Update 1: 25/08/24 included resolution comparison, and trigger word check
It's been a bit over a week and I have done quite a fair bit of lora training for flux so I thought I would jot down my observations so far. There are far more knowledgeable people when it comes to lora training but since there are not a lot of firm answers right now I thought I would jot down my thoughts and share my two cents.
I have created 18 loras so far, some unreleased yet (because I hate comparing epochs and created a backlog for myself) and some revisited versions which should be released soon.
Resolution:
I disagree with civitai defaulting to 512 on the onsite trainer.
Feels like it has quite a big impact. For me it seems 1024x1024 gives crisper images than training on 512x512. On top of that I am starting to suspect it also affects the quality of text within the image.
Test results: The first two images are of epoch 15 when trained on 512, the rest are from training on 1024.

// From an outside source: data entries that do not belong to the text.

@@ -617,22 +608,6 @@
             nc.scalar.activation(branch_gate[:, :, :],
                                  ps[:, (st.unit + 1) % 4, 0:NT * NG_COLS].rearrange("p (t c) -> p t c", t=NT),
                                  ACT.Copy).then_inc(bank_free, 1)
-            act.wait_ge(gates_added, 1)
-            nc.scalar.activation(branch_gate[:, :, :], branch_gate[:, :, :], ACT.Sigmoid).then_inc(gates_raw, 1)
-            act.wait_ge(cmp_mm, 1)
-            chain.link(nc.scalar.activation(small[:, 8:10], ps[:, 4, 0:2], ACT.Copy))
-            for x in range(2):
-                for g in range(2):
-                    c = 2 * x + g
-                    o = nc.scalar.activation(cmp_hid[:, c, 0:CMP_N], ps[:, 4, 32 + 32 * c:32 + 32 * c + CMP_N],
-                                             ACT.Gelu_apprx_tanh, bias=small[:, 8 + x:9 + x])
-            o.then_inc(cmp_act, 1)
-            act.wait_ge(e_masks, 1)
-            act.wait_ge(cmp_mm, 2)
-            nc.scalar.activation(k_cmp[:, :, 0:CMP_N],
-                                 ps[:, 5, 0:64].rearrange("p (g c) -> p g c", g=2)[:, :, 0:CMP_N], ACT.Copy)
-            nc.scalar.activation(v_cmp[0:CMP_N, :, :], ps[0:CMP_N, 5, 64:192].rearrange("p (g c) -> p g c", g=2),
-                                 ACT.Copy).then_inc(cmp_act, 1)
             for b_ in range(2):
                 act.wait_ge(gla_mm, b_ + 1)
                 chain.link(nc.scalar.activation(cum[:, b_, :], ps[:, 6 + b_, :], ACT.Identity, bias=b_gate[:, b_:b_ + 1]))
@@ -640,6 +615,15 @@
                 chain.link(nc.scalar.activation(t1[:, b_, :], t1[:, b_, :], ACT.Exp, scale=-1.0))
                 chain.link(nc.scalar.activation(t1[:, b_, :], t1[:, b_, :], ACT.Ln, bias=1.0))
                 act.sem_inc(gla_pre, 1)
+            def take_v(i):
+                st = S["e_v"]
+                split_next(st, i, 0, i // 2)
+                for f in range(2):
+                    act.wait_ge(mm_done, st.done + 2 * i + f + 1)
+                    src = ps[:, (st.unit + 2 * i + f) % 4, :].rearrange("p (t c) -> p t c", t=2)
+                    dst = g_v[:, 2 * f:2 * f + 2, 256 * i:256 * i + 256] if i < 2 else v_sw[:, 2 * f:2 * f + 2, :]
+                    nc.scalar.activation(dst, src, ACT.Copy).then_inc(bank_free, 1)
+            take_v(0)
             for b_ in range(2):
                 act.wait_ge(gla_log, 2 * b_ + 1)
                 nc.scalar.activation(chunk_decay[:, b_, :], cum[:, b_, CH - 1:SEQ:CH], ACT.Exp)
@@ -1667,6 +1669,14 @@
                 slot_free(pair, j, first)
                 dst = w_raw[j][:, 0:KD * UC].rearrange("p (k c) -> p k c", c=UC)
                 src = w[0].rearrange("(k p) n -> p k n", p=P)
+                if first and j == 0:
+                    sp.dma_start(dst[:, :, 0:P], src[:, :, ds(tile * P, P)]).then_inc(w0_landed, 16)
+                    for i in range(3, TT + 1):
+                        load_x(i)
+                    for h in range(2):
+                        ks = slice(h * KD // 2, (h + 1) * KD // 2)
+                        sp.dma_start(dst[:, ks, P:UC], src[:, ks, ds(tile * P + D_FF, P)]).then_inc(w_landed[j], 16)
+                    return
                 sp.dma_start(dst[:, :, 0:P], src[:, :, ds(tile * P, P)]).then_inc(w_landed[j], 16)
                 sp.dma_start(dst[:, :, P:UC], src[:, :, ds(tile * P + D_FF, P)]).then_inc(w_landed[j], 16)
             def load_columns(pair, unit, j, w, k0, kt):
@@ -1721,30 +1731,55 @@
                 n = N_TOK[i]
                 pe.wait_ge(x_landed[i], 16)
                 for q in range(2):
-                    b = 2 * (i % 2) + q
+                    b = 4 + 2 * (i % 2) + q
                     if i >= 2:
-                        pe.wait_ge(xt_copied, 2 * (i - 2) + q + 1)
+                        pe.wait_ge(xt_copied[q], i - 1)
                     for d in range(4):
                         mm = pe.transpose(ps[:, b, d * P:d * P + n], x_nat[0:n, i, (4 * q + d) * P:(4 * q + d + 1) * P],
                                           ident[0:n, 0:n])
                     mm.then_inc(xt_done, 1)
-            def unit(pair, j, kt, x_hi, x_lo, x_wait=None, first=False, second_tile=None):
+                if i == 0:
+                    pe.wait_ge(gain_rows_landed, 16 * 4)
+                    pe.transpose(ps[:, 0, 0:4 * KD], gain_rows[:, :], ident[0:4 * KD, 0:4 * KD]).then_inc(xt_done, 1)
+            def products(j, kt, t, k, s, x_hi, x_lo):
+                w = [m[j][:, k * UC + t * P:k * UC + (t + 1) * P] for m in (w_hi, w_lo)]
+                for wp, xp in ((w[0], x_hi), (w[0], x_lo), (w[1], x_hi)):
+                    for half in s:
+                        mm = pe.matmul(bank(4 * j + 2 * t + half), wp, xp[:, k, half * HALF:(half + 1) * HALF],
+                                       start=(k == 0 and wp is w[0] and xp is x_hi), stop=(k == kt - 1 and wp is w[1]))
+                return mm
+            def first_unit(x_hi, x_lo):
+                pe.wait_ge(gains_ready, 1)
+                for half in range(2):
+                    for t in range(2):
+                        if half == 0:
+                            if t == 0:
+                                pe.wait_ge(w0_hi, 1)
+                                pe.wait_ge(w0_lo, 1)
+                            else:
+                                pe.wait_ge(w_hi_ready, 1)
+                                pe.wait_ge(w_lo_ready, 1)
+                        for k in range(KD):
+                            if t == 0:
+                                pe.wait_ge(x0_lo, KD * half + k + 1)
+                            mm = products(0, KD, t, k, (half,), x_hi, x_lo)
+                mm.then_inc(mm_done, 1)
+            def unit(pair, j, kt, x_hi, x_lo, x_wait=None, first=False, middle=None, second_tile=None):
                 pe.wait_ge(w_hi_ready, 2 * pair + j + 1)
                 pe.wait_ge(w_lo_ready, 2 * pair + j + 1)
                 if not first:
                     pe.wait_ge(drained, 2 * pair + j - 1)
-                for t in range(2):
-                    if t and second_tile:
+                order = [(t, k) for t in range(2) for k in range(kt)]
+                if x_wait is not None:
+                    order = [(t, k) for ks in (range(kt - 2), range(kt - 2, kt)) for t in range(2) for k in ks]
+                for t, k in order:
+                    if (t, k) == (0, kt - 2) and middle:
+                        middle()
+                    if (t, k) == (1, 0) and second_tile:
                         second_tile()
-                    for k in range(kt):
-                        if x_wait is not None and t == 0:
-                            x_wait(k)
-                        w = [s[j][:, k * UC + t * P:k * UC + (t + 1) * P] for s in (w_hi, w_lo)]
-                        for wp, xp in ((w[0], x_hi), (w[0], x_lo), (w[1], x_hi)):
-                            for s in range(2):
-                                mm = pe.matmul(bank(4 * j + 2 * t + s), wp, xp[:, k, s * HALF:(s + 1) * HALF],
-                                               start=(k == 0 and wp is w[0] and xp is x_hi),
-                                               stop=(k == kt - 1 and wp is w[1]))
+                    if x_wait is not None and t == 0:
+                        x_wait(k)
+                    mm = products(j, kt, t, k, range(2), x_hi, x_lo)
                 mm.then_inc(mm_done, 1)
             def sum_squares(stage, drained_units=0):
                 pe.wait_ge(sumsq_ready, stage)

Bucketing- Until now I mostly trained on 1024x1024 sized images, got two loras baking that use bucketing and I hope to update this with something more interesting but so far it seems to be working well though maybe not as good as 1024x1024.
Tagging:
Big update! using existing concepts will push the lora towards the flux idea and would take more steps to train. For example "samus aran" and "zero suit" are known concepts
This is trained with the existing tokens at epoch 11
Same data and config with new tokens at epoch 11
Natural language seems to work the best, I use Caption Helper (sd-caption-helper.vercel.app) to help with the captioning and then edit the result.
Multiple concepts in the same lora:
My attempts with this mostly dealt with training a character and their known clothes in a way that would let you dress them in other items of clothes. This is defiantly possible repeating the description of the clothing in a very similar way throughout the tagging seems to do the trick. When trying to do more than one item of clothing though I got more mixed results for the second description but this might be because flux likes much lower number of images to train on.
Trigger word:
People- For celebs it's best to use a new trigger word and not their name. My theory is that their names we intentionally poisoned so the model wont reduce their likeness and it is also affecting the lora.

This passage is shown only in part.